Chapter 35 Dysrhythmias Exam With Questions And
Verified Detailed Answers
1. To determine if impulses are delayed in their conduction through the atria, the nurse
will measure the duration of the patient's
a. P wave.
b. Q wave.
c. P-R interval.
d. QRS complex - ANSWER A
The P wave represents depolarization of the atria. The P-R interval represents
depolarization of the atria, atrioventricular (AV) node, bundle of His, bundle branches,
and the Purkinje fibers. The QRS represents ventricular depolarization. The Q wave is
the first negative deflection following the P wave and should be narrow and short.
2. A patient's heart rate needs to be estimated quickly, and the patient has a regular
heart rhythm. Which one of the following techniques is most appropriate to use?
a. Count the number of large squares in the R-R interval and divide by 300.
b. Print a 1-minute ECG strip and count the number of QRS complexes.
c. Count the number of small squares between one QRS complex and the next and
divide into 1500.
d. Use the 3-second markers to count the number of QRS complexes in 6 seconds and
multiply by 10. - ANSWER D
This is the quickest way to determine the ventricular rate for a patient with a regular
rhythm. All the other methods are accurate, but take longer.

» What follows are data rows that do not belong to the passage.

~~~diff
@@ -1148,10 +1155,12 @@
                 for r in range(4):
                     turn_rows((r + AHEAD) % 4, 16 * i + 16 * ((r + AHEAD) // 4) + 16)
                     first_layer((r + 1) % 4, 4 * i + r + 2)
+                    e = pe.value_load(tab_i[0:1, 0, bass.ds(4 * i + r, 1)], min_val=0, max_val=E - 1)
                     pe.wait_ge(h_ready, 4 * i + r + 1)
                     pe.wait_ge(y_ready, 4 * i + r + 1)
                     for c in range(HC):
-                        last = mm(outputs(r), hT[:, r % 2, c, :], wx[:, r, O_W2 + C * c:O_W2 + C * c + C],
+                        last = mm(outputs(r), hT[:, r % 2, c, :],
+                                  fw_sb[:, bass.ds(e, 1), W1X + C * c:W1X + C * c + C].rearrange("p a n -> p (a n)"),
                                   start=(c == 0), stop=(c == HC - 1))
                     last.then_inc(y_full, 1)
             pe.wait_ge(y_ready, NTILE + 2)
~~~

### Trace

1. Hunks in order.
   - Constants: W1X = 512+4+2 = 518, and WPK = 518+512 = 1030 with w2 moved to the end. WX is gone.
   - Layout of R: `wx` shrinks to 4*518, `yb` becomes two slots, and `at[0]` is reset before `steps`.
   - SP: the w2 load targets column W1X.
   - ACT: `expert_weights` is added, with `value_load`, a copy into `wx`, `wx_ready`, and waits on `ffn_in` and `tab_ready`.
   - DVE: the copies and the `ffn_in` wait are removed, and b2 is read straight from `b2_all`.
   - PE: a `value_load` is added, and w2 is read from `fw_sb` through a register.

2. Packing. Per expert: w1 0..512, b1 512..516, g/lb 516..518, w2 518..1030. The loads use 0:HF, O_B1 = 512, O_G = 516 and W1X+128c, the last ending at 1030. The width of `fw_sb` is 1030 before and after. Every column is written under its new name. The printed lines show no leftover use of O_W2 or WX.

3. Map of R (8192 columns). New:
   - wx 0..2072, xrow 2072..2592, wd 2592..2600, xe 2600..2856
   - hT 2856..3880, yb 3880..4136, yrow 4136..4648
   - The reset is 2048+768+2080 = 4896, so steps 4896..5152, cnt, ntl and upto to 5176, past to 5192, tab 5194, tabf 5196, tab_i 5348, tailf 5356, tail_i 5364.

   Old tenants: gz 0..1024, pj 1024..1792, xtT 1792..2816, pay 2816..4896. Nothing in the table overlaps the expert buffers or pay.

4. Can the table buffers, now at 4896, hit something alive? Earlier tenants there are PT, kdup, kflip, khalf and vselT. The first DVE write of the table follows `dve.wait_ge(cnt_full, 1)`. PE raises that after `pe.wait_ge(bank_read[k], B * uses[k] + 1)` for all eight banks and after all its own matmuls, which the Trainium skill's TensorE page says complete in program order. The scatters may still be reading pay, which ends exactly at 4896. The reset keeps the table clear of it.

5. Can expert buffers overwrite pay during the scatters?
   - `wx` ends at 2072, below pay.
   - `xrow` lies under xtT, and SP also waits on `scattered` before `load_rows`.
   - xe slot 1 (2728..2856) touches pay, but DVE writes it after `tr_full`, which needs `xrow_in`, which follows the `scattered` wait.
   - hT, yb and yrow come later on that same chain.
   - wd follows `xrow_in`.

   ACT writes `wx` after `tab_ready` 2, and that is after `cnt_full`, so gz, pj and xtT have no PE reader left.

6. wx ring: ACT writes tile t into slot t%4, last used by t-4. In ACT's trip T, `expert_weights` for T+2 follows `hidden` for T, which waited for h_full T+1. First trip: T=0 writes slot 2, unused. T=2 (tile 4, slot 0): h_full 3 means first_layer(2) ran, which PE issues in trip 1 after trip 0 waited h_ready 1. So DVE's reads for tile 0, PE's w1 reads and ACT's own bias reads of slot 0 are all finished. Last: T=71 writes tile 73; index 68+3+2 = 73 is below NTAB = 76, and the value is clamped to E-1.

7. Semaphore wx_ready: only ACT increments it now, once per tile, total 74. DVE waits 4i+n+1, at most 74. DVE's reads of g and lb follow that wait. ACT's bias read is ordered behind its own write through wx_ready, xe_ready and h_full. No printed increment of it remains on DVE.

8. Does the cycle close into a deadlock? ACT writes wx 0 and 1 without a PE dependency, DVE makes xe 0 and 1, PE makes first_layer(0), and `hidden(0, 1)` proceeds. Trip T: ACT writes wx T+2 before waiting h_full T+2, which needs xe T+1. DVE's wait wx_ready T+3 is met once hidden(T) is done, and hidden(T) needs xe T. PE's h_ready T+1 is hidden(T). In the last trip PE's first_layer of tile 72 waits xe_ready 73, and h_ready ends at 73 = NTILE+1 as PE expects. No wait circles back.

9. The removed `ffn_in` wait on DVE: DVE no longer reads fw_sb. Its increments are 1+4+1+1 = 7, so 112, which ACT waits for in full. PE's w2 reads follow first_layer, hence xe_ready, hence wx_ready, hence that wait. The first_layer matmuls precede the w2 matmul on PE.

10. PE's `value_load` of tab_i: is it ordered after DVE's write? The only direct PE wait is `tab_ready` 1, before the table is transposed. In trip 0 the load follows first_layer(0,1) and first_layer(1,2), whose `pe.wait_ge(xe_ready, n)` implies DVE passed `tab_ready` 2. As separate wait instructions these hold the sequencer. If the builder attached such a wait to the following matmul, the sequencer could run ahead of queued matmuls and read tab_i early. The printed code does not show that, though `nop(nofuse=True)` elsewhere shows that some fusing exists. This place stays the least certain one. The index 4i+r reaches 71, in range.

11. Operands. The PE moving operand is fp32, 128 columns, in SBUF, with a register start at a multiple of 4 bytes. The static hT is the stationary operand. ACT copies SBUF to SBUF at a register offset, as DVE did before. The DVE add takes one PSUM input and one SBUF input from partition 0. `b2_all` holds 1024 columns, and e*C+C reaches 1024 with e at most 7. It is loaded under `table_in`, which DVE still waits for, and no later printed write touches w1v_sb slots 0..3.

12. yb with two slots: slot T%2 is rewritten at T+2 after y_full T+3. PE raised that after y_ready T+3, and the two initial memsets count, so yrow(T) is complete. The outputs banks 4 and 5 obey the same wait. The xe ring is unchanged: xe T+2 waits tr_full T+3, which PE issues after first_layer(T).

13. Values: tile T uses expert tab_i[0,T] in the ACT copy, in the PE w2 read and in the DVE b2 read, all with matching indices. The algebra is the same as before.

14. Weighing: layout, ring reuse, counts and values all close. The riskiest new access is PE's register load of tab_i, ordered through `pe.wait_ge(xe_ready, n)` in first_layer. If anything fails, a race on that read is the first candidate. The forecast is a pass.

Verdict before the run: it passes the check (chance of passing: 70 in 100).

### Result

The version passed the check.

3. A patient has a junctional escape rhythm on the monitor. The nurse will expect the
patient to have a heart rate of _____ beats/minute.
a. 15 to 20
b. 20 to 40
c. 40 to 60
d. 60 to 100 ANSWER C
If the sinoatrial (SA) node fails to discharge, the atrioventricular (AV) node will
automatically discharge at the normal rate of 40 to 60 beats/minute. The slower rates
are typical of the bundle of His and the Purkinje system and may be seen with failure of
both the SA and AV node to discharge. The normal SA node rate is 60 to 100
beats/minute.
4. The nurse obtains a rhythm strip on a patient who has had a myocardial infarction and
makes the following analysis: no visible P waves, P-R interval not measurable,
ventricular rate 162, R-R interval regular, and QRS complex wide and distorted, QRS
duration 0.18 second. The nurse interprets the patient's cardiac rhythm as
a. atrial flutter.
b. sinus tachycardia.
c. ventricular fibrillation.
d. ventricular tachycardia. - ANSWER D
The absence of P waves, widened QRS, rate >150 beats/minute, and the regularity of the
rhythm point to this being ventricular tachycardia. Atrial flutter is usually regular with a
narrow QRS complex and has flutter waves present reflecting atrial activity. Sinus
, tachycardia has P waves. Ventricular fibrillation is irregular with no regular QRS width.
5. The nurse recognizes that a patient's cardiac monitor demonstrates that every other
beat is premature and the visible P wave is absent, with a QRS complex that is wide and
bizarre in configuration. What does the nurse document the rhythm as?
a. Ventricular couplets
b. Ventricular bigeminy
c. Ventricular R-on-T phenomenon
d. Multifocal premature ventricular contractions - ANSWER B
Ventricular bigeminy is a rhythm where every other QRS complex is wide and bizarre in
appearance. Two consecutive wide QRS complexes are called a ventricular couplet.
There is no indication of either multifocal PVCs or the R-on-T phenomenon.
6. A patient has a normal cardiac rhythm with a heart rate of 72 beats/minute. The nurse
interprets the P-R interval as 0.24 seconds. Which of the following nursing responses is
most appropriate?
a. Notify the health care provider immediately.
b. Administer atropine per agency dysrhythmia protocol.
c. Prepare the patient for temporary pacemaker insertion.